Entries supplied below:

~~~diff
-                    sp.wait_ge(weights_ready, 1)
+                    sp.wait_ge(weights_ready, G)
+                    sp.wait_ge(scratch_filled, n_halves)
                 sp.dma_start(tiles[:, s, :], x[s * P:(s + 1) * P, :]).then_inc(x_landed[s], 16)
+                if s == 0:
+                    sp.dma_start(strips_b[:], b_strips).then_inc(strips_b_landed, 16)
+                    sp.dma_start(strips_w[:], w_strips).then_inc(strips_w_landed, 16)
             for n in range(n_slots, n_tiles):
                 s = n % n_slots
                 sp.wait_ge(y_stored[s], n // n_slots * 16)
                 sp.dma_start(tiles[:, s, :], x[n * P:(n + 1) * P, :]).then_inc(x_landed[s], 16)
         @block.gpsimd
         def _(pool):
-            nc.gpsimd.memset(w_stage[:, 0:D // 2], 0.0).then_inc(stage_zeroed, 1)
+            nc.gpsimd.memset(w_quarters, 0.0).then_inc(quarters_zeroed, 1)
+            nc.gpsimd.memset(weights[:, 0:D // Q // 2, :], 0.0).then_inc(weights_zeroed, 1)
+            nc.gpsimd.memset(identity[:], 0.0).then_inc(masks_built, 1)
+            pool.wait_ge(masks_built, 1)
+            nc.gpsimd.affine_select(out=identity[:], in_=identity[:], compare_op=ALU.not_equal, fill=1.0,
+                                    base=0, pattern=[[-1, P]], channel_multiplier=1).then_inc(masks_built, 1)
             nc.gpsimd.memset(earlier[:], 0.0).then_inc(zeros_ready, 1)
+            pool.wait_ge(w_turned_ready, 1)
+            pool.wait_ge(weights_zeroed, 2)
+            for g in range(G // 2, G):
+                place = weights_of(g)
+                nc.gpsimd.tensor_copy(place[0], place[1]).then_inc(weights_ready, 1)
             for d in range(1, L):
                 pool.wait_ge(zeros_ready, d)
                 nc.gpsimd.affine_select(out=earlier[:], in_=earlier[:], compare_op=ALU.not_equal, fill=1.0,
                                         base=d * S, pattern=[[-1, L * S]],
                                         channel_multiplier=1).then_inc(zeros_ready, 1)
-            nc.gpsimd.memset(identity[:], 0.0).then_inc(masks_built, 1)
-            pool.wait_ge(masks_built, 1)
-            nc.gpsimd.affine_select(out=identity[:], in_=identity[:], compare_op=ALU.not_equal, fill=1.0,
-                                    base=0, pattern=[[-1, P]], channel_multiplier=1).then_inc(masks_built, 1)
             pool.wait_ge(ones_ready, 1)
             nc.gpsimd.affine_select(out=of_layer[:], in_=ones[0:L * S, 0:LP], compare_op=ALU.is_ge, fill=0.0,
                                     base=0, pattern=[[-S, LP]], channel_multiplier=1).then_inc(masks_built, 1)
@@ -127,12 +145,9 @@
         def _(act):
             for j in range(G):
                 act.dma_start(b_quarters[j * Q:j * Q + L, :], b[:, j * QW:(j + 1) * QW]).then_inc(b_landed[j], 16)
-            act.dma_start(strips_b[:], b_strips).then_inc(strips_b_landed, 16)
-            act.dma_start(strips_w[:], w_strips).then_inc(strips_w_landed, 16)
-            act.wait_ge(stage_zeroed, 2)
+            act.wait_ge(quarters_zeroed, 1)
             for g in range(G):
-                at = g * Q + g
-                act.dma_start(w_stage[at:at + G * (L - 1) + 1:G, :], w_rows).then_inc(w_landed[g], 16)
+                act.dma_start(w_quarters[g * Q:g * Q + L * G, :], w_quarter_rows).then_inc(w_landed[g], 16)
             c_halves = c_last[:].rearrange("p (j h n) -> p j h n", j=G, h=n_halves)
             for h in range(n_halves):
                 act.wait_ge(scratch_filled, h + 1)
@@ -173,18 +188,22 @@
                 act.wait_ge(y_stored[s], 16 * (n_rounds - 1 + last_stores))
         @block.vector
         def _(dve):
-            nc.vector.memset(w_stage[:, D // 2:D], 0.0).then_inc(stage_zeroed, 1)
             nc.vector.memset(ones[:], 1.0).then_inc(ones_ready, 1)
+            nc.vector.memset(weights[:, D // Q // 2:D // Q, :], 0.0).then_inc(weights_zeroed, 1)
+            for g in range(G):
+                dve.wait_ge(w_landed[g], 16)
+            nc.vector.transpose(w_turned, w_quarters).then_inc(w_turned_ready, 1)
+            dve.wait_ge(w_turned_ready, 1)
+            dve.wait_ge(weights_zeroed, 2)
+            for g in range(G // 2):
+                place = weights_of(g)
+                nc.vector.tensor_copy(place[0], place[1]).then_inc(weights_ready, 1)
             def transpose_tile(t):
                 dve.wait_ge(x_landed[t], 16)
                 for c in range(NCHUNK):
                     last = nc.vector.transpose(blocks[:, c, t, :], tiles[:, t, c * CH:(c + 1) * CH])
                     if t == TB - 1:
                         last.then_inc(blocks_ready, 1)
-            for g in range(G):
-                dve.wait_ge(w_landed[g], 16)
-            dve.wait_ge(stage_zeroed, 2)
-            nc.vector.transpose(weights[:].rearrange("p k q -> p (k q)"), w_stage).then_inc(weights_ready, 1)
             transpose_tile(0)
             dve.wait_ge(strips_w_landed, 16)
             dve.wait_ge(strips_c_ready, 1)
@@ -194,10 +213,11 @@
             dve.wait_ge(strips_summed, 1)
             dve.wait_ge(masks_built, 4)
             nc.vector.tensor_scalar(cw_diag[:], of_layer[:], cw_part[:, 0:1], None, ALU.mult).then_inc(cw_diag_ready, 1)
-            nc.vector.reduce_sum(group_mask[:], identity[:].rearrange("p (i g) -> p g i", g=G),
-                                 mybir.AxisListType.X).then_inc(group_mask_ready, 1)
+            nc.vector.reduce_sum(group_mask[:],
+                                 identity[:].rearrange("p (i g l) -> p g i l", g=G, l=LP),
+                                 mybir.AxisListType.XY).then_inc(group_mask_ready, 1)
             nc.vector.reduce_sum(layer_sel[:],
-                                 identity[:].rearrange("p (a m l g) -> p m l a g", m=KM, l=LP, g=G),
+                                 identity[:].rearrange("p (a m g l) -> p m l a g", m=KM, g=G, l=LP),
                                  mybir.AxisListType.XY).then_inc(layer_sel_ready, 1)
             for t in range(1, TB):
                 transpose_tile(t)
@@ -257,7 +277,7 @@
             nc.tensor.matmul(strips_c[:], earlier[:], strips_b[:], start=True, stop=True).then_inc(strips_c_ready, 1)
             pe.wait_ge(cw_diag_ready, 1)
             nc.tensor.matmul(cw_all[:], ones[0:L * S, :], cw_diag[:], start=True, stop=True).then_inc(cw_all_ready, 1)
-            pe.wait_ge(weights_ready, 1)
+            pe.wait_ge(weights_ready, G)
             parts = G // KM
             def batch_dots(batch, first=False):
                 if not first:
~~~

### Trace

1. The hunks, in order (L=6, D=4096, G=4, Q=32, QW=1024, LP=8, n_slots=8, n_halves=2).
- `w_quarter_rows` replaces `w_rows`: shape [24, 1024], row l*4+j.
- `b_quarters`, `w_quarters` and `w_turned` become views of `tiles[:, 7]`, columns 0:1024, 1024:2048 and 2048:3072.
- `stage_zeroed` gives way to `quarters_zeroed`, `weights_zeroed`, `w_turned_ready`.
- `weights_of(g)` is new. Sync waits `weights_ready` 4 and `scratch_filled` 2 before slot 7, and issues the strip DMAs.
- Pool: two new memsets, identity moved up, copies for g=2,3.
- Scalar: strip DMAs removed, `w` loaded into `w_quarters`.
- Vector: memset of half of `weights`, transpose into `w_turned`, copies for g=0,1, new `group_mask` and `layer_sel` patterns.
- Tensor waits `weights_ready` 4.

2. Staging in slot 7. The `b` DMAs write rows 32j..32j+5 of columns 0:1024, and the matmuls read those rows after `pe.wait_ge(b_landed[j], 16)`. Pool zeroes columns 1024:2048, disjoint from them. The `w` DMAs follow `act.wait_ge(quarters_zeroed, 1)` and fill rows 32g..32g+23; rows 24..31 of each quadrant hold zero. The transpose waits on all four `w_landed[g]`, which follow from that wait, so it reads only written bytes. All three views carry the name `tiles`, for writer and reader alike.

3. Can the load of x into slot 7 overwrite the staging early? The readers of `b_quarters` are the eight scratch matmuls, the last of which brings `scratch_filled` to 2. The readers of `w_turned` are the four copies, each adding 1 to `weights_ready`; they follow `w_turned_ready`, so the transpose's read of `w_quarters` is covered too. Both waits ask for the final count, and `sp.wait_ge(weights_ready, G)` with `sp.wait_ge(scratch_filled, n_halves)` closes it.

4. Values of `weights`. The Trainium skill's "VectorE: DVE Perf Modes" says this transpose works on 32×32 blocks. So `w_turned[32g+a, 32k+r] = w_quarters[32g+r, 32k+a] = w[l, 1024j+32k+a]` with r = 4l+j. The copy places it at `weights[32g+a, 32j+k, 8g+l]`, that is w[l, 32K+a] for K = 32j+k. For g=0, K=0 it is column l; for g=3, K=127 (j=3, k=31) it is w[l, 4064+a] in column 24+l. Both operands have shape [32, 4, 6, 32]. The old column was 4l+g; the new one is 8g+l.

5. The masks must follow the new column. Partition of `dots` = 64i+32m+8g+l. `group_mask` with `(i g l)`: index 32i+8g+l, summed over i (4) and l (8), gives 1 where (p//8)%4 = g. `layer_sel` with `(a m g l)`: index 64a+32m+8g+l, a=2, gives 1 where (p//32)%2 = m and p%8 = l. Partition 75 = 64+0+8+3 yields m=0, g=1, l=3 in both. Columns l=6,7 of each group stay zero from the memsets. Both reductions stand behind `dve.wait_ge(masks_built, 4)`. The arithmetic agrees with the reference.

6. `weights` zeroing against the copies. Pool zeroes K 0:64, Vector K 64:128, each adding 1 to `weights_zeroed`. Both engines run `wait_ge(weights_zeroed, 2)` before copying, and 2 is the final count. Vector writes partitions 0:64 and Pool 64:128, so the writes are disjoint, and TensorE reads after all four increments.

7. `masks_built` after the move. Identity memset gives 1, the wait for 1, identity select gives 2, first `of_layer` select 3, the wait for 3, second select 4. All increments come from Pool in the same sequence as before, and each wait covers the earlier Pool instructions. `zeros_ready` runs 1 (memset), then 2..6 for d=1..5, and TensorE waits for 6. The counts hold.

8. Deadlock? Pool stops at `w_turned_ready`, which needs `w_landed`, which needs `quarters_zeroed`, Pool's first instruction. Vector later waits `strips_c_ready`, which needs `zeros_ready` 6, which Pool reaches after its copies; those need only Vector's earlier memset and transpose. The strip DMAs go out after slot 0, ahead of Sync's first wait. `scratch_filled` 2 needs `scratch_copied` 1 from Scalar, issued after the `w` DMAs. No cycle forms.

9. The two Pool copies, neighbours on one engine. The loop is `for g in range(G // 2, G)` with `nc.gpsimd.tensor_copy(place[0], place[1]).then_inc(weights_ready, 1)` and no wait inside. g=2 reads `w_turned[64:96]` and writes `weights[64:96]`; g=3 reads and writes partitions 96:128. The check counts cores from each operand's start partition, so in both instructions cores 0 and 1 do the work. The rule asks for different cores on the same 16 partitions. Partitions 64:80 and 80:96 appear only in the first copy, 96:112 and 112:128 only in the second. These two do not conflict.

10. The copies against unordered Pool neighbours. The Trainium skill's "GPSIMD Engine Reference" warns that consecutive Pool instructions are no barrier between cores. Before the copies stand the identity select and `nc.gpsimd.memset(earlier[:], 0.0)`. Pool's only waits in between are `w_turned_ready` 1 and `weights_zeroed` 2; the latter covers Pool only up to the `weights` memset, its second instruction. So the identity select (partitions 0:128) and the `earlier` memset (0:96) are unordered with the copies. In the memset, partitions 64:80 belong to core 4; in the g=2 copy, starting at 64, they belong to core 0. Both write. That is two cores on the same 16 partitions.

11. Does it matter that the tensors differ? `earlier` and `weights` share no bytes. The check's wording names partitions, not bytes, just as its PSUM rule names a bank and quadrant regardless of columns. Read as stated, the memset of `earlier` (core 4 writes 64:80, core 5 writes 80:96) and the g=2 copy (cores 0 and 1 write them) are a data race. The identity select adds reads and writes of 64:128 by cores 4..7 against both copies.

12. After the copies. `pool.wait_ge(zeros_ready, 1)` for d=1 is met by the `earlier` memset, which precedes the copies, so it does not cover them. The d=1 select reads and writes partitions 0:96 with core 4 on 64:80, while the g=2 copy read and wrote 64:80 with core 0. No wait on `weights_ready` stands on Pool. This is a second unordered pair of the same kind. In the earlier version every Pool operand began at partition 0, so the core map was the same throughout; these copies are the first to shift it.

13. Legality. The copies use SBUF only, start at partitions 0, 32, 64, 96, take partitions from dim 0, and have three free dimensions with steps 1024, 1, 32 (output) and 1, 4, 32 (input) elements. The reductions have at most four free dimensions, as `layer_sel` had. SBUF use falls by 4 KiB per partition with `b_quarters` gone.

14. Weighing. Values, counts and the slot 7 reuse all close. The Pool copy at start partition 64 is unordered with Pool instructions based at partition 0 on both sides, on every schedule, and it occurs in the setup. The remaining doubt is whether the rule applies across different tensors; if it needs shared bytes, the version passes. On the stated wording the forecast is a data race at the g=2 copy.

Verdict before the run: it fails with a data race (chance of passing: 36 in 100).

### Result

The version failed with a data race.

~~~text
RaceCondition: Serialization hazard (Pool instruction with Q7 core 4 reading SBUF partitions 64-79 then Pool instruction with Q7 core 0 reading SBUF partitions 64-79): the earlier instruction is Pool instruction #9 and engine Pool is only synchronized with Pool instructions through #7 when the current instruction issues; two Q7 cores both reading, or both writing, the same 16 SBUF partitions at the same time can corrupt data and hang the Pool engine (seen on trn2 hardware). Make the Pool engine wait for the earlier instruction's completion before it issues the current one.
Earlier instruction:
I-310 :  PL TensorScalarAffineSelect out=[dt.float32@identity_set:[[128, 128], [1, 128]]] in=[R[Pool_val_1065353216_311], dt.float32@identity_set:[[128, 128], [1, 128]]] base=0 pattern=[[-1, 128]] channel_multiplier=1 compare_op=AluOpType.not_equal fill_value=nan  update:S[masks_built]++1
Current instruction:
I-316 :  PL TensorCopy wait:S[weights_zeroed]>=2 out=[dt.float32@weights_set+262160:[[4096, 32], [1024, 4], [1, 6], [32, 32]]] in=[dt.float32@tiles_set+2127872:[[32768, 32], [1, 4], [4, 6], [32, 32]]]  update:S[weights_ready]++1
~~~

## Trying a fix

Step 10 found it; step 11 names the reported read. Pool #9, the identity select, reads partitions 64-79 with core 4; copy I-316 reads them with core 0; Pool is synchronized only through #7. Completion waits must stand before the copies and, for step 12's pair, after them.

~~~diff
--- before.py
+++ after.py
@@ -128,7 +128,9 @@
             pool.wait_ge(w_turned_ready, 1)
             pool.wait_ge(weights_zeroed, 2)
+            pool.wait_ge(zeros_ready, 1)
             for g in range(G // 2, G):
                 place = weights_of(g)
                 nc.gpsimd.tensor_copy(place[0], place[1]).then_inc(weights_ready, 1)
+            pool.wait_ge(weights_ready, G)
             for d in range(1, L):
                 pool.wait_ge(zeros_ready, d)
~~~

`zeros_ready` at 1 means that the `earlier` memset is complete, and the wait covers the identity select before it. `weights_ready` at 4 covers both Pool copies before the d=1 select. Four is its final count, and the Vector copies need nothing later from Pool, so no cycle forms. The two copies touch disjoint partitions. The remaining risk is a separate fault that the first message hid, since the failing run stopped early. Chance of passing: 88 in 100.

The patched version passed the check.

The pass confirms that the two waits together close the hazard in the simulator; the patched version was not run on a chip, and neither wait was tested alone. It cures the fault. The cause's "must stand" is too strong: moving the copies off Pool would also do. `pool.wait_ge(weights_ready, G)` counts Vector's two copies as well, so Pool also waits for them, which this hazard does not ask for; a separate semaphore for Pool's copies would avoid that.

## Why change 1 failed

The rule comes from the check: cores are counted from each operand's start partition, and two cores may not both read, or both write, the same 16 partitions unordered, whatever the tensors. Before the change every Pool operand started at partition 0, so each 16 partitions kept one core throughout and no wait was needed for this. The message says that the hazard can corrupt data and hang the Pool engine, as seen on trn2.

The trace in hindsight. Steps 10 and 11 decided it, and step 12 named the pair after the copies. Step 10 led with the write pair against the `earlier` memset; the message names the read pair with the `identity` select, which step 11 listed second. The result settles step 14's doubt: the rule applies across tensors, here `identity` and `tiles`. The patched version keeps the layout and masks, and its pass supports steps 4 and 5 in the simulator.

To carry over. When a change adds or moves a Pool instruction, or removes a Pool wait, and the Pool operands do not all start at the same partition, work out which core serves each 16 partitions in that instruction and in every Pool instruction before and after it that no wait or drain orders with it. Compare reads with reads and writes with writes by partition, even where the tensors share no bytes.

End of Entries supplied.

• **What you are asked to do**:
Could you transcribe the entries above word for word, from the line with "The version failed with a data race." down to the line with "PL TensorCopy wait:S[weights_zeroed]>=2", keeping both?

• **Answer area**:
The version failed with a data race.

~~~text
RaceCondition: Serialization hazard (Pool instruction with Q7 core 4 reading SBUF partitions 64-79 then Pool instruction with Q7 core 0 reading SBUF partitions 64-79): the earlier instruction is Pool instruction #9 and engine Pool is only synchronized with Pool instructions through #7 when the current instruction issues; two Q7 cores both reading, or both writing, the same 16 SBUF partitions at the same time can corrupt data and hang the Pool engine (seen on trn2 hardware). Make the Pool engine wait for the earlier instruction's completion before it issues the current one.
Earlier instruction:
I-310 :  PL TensorScalarAffineSelect out=[dt.float32@identity_set:[[128, 128], [1, 128]]] in=[R[Pool_val_1065353216_311], dt.float32@identity_set:[[128, 128], [1, 128]]] base=0 pattern=[[-1, 128]] channel_multiplier=1 compare_op=AluOpType.not_equal fill_value=nan  update:S[masks_built]++1
Current instruction:
I-316 :  PL TensorCopy wait:S[weights_zeroed]>=2 out=[dt.float32@weights_set+262160:[[4096, 32], [1024, 4], [1, 6], [32, 32]]] in=[dt.float32@tiles_set+2127872:[[32768, 32], [1, 4], [4, 6], [32, 32]]]  update:S[weights_ready]++1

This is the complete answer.